[WORK TO COMPLETE]
Below are entries. Reproduce exactly the lines between the line holding "split in two." and the line holding "steps 5, 6, 8, 9.", inclusive, and only those.

[DATA PROVIDED]
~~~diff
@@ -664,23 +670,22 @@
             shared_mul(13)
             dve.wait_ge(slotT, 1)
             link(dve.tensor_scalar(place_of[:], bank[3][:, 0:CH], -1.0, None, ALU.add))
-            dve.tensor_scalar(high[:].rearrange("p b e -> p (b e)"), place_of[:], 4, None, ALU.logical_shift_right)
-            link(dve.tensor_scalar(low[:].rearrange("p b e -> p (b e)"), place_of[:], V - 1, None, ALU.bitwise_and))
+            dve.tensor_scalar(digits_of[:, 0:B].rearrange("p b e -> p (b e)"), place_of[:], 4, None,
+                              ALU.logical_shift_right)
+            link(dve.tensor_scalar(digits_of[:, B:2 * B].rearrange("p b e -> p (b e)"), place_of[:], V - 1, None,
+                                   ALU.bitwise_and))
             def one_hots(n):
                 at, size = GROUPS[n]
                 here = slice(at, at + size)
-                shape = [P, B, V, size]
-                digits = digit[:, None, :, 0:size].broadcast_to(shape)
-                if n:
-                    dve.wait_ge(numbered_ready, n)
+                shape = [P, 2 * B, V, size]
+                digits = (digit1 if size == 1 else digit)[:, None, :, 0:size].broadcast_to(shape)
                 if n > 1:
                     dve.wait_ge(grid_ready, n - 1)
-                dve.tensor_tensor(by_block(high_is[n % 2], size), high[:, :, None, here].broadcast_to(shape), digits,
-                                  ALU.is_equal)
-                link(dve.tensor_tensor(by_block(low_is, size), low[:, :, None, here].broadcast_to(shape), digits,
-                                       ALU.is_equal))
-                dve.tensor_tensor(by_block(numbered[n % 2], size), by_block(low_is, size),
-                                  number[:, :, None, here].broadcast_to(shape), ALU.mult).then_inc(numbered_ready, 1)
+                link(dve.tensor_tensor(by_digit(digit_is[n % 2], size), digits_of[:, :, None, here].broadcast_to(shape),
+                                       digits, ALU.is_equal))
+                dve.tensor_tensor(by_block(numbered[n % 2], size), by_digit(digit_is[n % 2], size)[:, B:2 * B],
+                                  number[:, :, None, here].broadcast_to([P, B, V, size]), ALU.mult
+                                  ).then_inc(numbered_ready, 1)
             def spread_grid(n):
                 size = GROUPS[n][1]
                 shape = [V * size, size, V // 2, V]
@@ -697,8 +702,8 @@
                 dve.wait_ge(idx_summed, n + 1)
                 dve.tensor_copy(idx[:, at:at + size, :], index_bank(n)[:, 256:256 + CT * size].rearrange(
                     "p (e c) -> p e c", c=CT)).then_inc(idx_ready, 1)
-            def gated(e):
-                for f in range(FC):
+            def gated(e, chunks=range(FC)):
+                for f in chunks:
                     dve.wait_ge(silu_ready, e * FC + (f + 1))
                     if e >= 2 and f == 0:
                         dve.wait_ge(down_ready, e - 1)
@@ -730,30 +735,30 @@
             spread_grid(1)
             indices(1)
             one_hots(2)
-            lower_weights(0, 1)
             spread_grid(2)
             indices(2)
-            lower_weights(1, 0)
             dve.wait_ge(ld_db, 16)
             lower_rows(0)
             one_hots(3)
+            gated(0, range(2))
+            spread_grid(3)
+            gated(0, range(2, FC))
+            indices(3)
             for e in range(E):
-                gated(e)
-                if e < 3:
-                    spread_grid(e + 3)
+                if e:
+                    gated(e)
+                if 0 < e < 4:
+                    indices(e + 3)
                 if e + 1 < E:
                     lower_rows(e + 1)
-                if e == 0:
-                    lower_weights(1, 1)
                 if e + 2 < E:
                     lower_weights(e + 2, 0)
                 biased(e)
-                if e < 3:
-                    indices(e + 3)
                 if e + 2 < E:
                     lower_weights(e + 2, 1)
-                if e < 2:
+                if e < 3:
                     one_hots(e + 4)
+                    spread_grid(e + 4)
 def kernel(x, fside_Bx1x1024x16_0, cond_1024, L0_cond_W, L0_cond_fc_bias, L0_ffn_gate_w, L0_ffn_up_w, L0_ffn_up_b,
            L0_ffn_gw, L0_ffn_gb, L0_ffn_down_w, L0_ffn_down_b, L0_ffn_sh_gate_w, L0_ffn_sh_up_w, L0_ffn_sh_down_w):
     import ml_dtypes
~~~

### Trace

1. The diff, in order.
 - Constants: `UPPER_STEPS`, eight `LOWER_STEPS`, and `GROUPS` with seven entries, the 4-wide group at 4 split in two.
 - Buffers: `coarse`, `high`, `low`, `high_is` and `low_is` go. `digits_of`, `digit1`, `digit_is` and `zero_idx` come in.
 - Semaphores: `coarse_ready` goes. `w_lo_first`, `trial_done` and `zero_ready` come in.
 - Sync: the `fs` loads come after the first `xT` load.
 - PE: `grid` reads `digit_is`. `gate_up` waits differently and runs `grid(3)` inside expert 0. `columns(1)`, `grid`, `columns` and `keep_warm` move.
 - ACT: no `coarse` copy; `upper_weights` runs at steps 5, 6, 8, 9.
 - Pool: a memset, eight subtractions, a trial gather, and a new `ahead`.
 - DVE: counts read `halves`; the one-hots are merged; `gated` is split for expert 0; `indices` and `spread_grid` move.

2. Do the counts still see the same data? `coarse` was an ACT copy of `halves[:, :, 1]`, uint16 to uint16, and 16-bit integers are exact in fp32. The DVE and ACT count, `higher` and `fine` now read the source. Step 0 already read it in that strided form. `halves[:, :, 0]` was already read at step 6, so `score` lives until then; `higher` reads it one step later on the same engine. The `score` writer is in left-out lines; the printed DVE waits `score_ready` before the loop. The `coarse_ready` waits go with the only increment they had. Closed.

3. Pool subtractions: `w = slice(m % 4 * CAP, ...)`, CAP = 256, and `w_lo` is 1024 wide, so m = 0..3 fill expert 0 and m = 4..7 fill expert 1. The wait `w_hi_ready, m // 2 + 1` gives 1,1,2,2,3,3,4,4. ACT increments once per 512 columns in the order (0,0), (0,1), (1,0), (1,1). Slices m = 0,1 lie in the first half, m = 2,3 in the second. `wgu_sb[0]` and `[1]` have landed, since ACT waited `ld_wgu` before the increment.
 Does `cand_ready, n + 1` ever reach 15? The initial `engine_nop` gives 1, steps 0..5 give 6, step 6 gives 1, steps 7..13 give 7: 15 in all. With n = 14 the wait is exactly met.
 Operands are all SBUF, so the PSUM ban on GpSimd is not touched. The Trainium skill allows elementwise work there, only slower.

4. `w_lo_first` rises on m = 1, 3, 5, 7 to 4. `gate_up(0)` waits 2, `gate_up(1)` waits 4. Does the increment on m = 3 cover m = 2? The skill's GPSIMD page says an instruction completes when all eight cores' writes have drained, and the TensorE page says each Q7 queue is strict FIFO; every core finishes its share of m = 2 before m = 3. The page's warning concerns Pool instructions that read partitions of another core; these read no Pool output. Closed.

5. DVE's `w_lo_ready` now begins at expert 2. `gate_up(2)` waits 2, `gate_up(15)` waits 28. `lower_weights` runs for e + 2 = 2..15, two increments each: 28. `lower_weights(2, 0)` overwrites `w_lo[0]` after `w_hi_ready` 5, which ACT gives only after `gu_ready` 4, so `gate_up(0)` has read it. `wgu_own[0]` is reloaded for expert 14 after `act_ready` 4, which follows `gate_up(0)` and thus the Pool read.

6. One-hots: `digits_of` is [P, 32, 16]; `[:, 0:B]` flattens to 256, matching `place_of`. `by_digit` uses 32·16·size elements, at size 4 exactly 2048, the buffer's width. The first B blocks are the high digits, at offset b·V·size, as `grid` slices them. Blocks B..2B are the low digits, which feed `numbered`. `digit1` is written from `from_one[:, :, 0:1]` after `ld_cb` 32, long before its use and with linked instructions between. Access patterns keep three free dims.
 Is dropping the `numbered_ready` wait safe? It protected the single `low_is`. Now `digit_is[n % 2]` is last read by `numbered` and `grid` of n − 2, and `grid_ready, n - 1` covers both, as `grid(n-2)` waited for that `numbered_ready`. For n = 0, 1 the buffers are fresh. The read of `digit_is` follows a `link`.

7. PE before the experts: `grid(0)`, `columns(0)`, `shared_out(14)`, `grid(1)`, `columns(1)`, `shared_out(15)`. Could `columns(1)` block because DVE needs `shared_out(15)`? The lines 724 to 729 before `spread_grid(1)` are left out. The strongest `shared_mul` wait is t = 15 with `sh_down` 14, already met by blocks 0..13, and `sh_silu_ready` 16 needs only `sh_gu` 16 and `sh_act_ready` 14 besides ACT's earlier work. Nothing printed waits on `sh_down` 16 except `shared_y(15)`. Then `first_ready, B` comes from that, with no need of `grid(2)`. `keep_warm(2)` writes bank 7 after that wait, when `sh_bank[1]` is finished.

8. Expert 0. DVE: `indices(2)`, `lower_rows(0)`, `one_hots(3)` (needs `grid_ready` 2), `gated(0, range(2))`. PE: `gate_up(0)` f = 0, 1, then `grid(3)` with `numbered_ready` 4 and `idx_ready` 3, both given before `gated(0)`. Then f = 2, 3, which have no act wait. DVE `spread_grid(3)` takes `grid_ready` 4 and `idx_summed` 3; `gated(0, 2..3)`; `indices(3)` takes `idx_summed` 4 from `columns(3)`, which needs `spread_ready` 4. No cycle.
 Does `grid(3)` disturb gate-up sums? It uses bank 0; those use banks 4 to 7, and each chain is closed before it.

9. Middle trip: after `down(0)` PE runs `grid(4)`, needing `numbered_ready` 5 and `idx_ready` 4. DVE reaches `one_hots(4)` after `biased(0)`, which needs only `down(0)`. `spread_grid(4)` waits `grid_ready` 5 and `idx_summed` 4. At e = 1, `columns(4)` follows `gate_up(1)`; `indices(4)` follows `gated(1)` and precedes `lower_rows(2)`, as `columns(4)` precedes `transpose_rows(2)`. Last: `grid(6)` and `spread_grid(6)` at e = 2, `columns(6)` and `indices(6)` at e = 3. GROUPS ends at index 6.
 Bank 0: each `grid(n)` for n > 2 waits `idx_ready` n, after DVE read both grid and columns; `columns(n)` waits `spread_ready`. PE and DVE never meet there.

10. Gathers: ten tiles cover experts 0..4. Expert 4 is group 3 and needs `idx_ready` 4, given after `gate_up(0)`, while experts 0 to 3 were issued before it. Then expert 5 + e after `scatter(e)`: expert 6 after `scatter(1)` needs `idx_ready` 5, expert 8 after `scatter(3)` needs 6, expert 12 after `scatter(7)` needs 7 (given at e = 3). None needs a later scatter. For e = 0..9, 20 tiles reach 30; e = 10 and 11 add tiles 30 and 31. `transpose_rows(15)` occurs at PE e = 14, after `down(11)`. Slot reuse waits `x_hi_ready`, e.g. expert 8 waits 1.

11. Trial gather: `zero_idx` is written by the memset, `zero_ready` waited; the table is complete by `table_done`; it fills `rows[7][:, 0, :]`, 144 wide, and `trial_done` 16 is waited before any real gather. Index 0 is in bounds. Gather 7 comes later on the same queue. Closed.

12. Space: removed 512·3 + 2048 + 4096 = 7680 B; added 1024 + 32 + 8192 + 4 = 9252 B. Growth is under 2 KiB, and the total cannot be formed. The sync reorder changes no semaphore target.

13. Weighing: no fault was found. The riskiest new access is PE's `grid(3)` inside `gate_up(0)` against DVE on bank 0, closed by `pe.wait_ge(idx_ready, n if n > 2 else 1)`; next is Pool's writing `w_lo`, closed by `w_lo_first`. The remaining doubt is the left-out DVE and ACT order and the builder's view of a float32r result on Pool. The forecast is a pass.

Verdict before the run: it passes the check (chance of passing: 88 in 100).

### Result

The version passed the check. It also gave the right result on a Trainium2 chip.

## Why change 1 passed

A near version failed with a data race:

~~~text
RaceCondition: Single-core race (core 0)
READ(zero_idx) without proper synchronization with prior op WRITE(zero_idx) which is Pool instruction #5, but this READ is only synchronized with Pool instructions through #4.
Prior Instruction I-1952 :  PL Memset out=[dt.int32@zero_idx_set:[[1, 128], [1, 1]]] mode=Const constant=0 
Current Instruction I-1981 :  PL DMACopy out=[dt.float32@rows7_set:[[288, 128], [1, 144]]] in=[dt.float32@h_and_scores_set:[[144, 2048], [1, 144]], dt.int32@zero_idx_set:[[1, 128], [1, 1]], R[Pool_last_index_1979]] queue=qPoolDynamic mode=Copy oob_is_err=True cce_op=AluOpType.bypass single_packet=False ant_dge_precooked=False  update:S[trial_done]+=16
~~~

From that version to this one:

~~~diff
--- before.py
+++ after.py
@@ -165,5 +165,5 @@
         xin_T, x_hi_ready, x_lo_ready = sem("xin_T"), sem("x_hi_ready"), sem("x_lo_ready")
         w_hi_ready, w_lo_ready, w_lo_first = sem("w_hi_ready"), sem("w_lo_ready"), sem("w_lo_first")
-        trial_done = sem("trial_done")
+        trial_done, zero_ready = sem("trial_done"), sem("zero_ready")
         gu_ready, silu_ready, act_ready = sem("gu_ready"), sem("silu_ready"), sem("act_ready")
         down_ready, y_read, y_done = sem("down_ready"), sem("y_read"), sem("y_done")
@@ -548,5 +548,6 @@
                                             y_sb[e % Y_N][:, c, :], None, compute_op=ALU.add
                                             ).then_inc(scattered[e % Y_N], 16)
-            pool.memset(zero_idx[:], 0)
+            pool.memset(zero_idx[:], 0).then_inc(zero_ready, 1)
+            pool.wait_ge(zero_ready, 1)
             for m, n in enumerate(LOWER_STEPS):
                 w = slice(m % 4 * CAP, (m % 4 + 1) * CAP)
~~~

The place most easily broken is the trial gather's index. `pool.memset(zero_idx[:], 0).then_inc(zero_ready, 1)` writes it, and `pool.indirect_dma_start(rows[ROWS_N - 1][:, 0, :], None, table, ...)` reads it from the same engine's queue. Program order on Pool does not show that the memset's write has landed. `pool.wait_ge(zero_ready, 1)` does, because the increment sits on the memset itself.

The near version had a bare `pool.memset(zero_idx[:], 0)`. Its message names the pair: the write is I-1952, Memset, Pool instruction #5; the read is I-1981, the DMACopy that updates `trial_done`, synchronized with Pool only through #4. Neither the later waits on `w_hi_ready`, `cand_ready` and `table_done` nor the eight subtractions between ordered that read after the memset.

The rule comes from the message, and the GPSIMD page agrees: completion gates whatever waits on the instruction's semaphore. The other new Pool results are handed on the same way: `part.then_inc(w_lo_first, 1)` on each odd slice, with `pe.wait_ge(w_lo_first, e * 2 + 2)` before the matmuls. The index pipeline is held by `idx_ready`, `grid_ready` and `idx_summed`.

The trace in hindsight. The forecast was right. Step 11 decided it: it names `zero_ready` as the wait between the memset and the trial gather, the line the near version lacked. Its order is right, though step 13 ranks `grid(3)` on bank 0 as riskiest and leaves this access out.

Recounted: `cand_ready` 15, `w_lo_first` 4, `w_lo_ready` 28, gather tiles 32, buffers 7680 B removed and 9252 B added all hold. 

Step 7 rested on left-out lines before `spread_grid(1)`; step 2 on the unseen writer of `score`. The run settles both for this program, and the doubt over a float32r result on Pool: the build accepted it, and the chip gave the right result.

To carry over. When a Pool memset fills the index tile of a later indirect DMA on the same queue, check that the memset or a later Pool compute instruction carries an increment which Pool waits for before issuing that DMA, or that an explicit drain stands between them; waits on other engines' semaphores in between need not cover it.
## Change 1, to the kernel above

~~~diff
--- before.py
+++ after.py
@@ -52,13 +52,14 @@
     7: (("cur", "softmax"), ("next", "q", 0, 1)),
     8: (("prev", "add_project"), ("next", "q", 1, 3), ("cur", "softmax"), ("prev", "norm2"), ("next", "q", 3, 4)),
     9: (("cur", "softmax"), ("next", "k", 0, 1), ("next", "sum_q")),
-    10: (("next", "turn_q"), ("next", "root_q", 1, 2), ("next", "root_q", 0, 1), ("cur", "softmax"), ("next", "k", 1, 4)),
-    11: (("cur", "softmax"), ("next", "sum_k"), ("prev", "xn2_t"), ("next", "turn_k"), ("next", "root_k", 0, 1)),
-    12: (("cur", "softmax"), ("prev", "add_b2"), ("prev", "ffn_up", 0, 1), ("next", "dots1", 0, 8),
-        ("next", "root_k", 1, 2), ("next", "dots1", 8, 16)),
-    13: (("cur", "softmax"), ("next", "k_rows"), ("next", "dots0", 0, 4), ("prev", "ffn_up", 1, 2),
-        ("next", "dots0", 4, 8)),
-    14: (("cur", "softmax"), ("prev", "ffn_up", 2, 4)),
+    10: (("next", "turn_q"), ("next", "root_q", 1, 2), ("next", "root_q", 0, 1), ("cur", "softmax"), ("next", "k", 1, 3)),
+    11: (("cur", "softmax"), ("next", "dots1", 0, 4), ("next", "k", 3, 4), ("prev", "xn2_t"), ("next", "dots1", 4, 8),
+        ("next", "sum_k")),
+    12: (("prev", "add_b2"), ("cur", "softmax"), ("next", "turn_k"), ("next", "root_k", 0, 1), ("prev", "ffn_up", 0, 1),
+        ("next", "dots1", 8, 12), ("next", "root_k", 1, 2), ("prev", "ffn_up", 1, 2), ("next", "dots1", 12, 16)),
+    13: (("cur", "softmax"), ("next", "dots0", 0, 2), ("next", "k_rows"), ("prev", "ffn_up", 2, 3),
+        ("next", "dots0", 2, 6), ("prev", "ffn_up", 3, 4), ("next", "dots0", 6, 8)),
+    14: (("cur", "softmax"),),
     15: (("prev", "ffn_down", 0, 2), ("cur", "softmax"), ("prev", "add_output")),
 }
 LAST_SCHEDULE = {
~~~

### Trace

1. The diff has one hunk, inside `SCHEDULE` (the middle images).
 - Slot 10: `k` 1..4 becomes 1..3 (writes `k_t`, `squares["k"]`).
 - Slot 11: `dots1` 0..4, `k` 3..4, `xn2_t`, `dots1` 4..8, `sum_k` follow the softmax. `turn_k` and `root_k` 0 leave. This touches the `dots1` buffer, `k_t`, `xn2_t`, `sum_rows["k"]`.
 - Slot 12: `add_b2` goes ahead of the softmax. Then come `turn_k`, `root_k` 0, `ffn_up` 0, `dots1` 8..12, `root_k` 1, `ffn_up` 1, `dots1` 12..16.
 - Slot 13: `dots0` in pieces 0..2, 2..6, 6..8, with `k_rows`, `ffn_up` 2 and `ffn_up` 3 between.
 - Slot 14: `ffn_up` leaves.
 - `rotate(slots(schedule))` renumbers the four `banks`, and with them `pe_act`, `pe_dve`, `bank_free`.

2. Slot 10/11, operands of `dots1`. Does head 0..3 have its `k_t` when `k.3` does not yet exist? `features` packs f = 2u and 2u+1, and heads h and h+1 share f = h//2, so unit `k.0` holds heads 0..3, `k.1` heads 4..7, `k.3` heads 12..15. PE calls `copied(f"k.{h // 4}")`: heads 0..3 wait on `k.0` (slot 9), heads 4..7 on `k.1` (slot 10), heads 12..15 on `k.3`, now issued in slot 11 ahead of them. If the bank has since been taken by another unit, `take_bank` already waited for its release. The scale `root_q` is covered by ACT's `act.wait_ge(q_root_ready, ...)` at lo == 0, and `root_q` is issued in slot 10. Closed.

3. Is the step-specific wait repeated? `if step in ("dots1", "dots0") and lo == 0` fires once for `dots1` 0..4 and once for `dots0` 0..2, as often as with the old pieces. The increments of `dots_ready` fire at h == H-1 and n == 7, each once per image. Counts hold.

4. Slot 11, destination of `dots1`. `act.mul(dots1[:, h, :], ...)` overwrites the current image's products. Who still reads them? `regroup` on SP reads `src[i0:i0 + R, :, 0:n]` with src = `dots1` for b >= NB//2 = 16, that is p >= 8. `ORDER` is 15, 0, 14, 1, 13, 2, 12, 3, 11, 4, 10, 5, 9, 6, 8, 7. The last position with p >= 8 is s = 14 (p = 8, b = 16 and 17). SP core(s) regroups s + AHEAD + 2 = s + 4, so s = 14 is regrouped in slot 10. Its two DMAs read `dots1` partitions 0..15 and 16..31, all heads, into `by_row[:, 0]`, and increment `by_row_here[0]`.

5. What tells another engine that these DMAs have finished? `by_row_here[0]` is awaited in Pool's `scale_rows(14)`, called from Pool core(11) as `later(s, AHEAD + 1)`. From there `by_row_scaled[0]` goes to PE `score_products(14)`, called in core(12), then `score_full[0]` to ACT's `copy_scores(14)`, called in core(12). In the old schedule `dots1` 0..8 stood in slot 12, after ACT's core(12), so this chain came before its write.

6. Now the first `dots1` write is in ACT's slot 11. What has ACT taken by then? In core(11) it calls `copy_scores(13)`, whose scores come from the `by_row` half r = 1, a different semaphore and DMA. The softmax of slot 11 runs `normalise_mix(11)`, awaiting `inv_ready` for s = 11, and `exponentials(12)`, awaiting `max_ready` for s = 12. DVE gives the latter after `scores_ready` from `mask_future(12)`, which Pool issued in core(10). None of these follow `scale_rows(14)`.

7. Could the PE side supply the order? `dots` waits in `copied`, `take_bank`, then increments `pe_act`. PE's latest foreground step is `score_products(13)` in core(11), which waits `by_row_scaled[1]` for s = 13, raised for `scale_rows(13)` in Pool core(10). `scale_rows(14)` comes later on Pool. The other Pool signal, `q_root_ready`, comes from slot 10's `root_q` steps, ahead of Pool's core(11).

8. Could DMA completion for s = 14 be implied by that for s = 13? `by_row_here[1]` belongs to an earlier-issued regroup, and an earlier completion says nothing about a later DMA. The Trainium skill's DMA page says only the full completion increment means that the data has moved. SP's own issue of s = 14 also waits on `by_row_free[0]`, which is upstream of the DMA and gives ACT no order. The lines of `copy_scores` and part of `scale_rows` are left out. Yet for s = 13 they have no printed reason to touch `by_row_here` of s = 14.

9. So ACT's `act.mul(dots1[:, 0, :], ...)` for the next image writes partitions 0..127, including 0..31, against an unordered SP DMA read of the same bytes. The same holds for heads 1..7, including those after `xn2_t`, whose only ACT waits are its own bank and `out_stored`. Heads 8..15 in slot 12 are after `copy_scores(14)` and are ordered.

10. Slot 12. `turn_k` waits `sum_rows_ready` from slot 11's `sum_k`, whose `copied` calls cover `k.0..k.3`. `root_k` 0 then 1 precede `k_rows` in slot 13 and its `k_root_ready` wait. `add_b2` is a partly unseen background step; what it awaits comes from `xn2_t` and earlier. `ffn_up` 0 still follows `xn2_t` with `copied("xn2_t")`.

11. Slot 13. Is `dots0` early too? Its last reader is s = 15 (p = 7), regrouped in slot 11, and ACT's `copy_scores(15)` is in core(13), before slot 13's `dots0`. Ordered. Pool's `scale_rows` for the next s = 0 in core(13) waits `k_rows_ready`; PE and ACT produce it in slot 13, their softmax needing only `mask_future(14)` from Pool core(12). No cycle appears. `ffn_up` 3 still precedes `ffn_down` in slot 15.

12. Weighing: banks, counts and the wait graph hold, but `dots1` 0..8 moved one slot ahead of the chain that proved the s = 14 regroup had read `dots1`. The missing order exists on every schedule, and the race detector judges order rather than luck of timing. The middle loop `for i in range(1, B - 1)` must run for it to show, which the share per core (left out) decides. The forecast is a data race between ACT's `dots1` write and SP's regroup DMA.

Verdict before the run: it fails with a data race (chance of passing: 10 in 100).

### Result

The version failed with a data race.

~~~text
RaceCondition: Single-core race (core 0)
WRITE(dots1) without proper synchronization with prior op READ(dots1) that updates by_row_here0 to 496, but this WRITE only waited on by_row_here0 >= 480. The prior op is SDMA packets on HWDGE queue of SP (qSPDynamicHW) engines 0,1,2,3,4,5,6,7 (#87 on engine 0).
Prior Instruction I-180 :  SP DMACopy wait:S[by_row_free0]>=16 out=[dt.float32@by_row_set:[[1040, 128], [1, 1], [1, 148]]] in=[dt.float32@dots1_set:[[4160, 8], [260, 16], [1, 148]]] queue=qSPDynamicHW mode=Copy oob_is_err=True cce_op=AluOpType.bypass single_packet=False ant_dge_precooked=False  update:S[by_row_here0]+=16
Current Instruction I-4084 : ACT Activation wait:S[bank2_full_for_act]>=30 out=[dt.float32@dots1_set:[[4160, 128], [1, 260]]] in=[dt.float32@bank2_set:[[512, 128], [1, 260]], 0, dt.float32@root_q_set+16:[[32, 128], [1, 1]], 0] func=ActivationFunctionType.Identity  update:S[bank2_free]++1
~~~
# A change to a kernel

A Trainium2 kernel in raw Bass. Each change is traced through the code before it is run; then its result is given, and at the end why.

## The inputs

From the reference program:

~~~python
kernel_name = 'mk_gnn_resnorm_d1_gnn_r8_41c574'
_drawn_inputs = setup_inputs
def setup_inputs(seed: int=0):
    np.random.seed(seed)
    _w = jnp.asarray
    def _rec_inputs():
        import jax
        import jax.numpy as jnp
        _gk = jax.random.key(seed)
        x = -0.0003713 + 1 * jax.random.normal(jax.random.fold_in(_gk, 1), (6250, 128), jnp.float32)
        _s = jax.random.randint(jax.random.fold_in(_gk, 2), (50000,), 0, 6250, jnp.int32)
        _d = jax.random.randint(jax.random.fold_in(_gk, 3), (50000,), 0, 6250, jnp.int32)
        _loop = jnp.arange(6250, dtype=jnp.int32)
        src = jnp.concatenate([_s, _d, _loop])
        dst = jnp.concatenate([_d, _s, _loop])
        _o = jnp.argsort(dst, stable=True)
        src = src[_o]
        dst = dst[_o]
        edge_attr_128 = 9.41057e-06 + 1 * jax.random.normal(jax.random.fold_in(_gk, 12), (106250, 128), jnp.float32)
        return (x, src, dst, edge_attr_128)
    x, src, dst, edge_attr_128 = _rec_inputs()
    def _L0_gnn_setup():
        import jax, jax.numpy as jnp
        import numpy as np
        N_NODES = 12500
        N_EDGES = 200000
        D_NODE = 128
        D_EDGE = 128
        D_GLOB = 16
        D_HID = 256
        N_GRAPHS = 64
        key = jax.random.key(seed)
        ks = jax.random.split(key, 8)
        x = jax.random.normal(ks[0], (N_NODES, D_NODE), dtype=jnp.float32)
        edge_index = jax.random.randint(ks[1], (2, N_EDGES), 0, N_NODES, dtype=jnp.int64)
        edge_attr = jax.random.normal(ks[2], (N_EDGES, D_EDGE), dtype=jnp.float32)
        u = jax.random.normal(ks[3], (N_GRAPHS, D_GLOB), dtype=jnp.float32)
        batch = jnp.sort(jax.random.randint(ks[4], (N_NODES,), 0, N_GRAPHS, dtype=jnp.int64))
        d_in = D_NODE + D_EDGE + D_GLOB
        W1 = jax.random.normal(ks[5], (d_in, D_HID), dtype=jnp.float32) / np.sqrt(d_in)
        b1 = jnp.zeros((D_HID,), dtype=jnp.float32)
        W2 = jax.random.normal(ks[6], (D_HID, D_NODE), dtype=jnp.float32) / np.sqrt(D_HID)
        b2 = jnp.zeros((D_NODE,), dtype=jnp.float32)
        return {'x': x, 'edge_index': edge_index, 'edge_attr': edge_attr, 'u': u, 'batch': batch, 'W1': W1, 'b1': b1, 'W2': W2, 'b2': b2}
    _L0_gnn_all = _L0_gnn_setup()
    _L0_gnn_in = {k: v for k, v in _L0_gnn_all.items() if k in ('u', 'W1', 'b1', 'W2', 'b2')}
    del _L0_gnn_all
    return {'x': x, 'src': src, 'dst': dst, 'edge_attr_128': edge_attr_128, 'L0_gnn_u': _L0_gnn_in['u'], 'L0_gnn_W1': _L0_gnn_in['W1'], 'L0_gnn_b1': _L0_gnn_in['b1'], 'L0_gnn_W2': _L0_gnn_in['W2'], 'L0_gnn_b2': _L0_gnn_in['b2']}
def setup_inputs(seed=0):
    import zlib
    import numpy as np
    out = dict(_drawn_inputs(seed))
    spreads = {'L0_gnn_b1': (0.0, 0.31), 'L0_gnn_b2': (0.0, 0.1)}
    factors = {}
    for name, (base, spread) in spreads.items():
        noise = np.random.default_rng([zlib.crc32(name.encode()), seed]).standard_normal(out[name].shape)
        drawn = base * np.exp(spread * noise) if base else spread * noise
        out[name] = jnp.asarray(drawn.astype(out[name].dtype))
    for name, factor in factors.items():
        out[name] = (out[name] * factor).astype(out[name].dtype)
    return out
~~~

[EXERCISE RESULT]
 - Constants: `UPPER_STEPS`, eight `LOWER_STEPS`, and `GROUPS` with seven entries, the 4-wide group at 4 split in two.
 - Buffers: `coarse`, `high`, `low`, `high_is` and `low_is` go. `digits_of`, `digit1`, `digit_is` and `zero_idx` come in.
 - Semaphores: `coarse_ready` goes. `w_lo_first`, `trial_done` and `zero_ready` come in.
 - Sync: the `fs` loads come after the first `xT` load.
 - PE: `grid` reads `digit_is`. `gate_up` waits differently and runs `grid(3)` inside expert 0. `columns(1)`, `grid`, `columns` and `keep_warm` move.
 - ACT: no `coarse` copy; `upper_weights` runs at steps 5, 6, 8, 9.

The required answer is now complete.